Once a post is publishing, the platform-specific publisher takes over. Each of our eight channels has its own module that handles:

  • Format conversion— threads are split into per-tweet payloads, carousels into per-slide uploads, videos into the platform’s required spec.
  • Token refresh— if your OAuth token is expired, we refresh it transparently before the call.
  • Retry policy— three retries with exponential backoff on 5xx/network errors. 4xx errors fail fast (they won’t succeed on retry).
  • Result capture— live URL, provider post ID, and any warnings the platform returned.

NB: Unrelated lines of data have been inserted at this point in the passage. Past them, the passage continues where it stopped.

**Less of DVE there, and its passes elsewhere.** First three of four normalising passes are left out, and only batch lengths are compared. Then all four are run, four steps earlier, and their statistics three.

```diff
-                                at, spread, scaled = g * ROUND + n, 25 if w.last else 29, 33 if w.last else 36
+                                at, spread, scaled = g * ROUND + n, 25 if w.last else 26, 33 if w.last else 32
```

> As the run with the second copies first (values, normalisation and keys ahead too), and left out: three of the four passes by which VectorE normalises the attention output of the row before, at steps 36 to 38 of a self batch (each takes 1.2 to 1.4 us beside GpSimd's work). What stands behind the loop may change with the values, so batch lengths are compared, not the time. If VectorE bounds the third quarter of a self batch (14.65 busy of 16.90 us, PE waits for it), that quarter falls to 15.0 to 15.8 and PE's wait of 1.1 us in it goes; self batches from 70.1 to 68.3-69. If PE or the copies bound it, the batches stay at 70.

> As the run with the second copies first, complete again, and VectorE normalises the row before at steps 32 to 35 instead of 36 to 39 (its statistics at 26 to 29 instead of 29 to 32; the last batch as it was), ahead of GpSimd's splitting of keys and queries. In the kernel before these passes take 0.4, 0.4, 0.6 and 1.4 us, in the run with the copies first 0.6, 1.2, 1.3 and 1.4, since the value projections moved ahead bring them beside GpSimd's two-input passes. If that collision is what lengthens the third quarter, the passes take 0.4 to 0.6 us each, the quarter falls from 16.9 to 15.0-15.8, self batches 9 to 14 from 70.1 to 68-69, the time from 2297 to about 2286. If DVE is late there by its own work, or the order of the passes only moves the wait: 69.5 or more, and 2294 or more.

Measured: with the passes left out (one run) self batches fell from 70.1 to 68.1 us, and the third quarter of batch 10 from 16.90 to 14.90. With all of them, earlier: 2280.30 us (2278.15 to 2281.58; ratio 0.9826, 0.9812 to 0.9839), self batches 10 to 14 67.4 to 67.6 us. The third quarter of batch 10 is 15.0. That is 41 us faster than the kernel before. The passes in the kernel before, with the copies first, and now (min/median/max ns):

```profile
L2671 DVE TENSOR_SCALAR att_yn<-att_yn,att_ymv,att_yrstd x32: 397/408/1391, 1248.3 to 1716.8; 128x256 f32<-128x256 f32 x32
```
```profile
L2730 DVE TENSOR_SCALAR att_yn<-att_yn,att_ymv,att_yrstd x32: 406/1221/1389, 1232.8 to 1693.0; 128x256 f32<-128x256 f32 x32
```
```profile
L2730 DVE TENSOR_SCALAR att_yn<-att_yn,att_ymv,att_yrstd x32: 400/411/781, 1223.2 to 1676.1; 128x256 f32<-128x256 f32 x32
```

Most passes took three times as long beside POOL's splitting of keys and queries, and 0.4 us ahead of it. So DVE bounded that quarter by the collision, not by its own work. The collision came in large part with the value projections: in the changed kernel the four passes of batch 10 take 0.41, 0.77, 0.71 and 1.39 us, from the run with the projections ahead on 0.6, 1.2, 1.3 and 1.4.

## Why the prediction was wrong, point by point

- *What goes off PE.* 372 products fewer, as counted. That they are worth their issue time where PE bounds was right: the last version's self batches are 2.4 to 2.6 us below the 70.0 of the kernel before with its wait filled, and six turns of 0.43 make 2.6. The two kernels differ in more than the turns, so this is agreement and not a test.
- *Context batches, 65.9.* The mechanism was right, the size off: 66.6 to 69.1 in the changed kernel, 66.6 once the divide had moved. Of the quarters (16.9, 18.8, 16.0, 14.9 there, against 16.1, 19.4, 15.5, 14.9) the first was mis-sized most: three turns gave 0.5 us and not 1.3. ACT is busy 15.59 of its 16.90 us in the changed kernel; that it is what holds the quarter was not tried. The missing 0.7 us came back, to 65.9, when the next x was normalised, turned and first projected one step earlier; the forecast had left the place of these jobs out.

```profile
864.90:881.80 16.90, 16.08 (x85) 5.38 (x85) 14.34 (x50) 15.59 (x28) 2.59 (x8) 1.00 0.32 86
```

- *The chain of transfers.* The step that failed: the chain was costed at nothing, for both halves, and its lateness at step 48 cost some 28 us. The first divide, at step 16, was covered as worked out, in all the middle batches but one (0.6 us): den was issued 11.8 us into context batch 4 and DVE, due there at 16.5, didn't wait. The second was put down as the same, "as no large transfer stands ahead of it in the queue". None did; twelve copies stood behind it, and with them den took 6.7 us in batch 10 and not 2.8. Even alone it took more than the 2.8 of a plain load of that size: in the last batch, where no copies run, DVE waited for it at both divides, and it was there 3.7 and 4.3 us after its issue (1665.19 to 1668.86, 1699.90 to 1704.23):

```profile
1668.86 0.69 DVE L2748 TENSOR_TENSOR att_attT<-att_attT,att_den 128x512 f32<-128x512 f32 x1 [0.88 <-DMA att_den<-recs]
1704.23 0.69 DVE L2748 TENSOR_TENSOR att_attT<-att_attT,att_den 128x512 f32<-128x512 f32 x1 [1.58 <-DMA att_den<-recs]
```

What happens when things go wrong

OpenPost is designed to fail loudly rather than silently drop posts:

  • Token revoked — post fails with a channel_disconnected error. We email you, show a banner in the dashboard, and surface the failed post in the notification center.
  • Platform outage— retries complete; if still failing, the post moves to failedwith the platform’s error message attached. You can manually retry once the platform recovers.
  • Rate limited— we back off and retry within the platform’s window. No duplicate posts.

Delivery guarantees

Schedule accuracy

±30 seconds

At-least-once

No — exactly-once

Duplicate prevention

DB-level claim

Retry policy

3× exp. backoff on 5xx

Uptime target

99.9% monthly

Timezone handling

IANA, per-channel

Where your data lives

OpenPost runs on Supabase (Postgres 15) hosted in us-east-2. Your posts, media, and analytics never leave that region unless you request export. Media files are stored in an encrypted S3 bucket; pre-signed URLs are scoped to your workspace.

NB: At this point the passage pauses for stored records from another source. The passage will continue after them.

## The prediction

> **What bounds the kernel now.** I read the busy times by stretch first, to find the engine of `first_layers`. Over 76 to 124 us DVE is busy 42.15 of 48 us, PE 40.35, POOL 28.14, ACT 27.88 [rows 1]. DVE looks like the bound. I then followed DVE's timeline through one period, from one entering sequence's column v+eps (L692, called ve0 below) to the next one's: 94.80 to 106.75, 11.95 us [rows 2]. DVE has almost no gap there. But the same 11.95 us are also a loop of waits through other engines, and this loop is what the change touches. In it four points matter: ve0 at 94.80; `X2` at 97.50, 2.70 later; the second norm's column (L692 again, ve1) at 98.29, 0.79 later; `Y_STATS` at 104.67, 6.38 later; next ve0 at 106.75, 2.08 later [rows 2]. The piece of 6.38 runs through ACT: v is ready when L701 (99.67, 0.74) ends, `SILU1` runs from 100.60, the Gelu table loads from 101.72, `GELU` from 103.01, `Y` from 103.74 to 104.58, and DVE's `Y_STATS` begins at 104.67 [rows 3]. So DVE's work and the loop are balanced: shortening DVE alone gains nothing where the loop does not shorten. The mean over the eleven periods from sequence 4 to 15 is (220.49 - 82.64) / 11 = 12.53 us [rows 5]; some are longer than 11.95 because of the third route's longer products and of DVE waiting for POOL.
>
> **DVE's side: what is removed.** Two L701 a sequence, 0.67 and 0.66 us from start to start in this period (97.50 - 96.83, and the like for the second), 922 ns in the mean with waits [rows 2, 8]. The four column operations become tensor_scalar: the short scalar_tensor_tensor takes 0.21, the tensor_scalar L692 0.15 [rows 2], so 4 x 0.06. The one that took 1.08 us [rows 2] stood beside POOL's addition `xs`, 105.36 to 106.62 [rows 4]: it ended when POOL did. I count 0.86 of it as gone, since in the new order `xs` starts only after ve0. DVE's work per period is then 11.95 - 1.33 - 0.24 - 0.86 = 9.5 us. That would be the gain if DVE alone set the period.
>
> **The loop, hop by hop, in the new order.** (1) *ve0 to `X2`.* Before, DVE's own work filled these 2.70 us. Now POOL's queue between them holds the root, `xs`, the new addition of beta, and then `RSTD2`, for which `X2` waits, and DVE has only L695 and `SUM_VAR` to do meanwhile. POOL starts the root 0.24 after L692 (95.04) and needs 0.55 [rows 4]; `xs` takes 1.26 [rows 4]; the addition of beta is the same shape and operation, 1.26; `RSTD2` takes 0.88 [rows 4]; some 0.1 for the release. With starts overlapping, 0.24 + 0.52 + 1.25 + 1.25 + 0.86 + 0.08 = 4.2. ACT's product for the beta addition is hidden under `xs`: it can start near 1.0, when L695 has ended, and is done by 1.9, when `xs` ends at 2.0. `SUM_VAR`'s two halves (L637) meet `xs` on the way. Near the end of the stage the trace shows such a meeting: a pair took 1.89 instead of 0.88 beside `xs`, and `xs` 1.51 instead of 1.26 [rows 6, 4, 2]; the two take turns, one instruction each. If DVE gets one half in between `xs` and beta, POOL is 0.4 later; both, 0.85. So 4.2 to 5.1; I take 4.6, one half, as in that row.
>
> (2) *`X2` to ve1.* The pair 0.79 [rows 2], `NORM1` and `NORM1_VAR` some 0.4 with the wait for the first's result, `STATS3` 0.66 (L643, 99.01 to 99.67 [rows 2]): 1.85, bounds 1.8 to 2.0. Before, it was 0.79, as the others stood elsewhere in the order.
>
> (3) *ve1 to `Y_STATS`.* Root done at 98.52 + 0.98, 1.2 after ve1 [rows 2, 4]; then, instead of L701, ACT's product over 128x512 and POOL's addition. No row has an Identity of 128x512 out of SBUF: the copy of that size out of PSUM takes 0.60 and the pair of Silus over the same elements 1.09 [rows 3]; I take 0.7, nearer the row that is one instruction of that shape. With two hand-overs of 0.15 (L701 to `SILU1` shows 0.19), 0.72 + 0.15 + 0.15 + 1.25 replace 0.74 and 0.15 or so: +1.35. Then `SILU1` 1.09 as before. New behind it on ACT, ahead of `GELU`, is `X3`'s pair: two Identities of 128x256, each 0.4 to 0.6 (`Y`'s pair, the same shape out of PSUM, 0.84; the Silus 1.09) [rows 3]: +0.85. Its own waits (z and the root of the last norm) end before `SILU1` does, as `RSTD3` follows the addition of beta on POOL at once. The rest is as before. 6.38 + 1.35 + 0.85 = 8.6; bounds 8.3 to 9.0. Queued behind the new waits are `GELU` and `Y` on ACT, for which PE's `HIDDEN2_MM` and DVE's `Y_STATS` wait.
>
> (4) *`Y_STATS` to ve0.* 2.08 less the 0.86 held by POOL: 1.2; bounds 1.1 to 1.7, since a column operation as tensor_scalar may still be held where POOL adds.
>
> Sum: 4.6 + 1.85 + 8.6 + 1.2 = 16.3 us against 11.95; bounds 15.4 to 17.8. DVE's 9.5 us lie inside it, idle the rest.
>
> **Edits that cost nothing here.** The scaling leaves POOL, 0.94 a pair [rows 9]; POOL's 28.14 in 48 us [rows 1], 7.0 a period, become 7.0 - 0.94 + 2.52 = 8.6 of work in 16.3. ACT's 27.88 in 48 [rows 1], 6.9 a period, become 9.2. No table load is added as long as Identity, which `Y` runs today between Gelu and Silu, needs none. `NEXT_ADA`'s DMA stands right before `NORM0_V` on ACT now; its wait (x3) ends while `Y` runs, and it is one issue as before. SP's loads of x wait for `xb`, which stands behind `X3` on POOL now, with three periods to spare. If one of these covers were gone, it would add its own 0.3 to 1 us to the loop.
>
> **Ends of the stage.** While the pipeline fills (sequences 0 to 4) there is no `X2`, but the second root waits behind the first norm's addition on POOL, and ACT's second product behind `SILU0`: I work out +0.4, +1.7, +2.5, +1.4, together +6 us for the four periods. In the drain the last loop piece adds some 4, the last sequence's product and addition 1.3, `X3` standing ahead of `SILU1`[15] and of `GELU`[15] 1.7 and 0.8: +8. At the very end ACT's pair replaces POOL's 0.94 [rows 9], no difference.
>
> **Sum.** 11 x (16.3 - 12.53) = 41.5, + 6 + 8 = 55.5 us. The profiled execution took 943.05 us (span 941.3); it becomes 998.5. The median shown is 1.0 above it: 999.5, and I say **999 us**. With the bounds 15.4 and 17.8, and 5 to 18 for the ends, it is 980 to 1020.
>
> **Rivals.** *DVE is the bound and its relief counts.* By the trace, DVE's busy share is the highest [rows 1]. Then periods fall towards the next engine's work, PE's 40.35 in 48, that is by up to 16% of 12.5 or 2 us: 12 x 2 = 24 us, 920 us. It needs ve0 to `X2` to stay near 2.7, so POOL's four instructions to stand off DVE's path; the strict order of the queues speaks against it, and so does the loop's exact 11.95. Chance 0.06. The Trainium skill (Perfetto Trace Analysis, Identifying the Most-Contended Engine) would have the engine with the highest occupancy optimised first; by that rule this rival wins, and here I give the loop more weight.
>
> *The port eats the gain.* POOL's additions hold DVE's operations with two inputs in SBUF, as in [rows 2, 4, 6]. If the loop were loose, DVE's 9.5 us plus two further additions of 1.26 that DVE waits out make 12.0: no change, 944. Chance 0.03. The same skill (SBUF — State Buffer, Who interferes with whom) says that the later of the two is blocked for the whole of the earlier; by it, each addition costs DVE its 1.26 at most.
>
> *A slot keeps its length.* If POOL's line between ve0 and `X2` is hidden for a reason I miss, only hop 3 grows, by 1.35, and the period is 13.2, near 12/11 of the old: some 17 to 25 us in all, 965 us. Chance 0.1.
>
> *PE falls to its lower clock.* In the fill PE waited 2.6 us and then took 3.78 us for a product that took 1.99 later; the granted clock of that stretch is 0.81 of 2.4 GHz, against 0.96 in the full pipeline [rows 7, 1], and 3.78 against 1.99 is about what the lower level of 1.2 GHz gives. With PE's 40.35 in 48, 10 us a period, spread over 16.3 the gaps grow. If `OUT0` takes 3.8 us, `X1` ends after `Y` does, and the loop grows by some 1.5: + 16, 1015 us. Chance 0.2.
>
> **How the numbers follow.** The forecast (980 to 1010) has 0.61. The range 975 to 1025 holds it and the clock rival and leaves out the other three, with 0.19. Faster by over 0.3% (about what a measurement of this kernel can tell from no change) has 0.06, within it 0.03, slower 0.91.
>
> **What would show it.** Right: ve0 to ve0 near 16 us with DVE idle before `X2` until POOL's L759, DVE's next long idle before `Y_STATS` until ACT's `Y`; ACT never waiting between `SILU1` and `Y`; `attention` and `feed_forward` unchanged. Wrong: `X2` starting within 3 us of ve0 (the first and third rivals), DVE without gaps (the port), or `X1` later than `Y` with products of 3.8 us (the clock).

An EU region is on the roadmap for 2026. If EU residency is a hard requirement for you, get in touch— we can discuss a private deployment ahead of the public launch.

What you can observe

Every state change emits a webhook event if you’ve subscribed. Every publish writes an audit log entry visible under Settings → Audit log. Every API call returns an x-op-request-id header you can include when you contact support.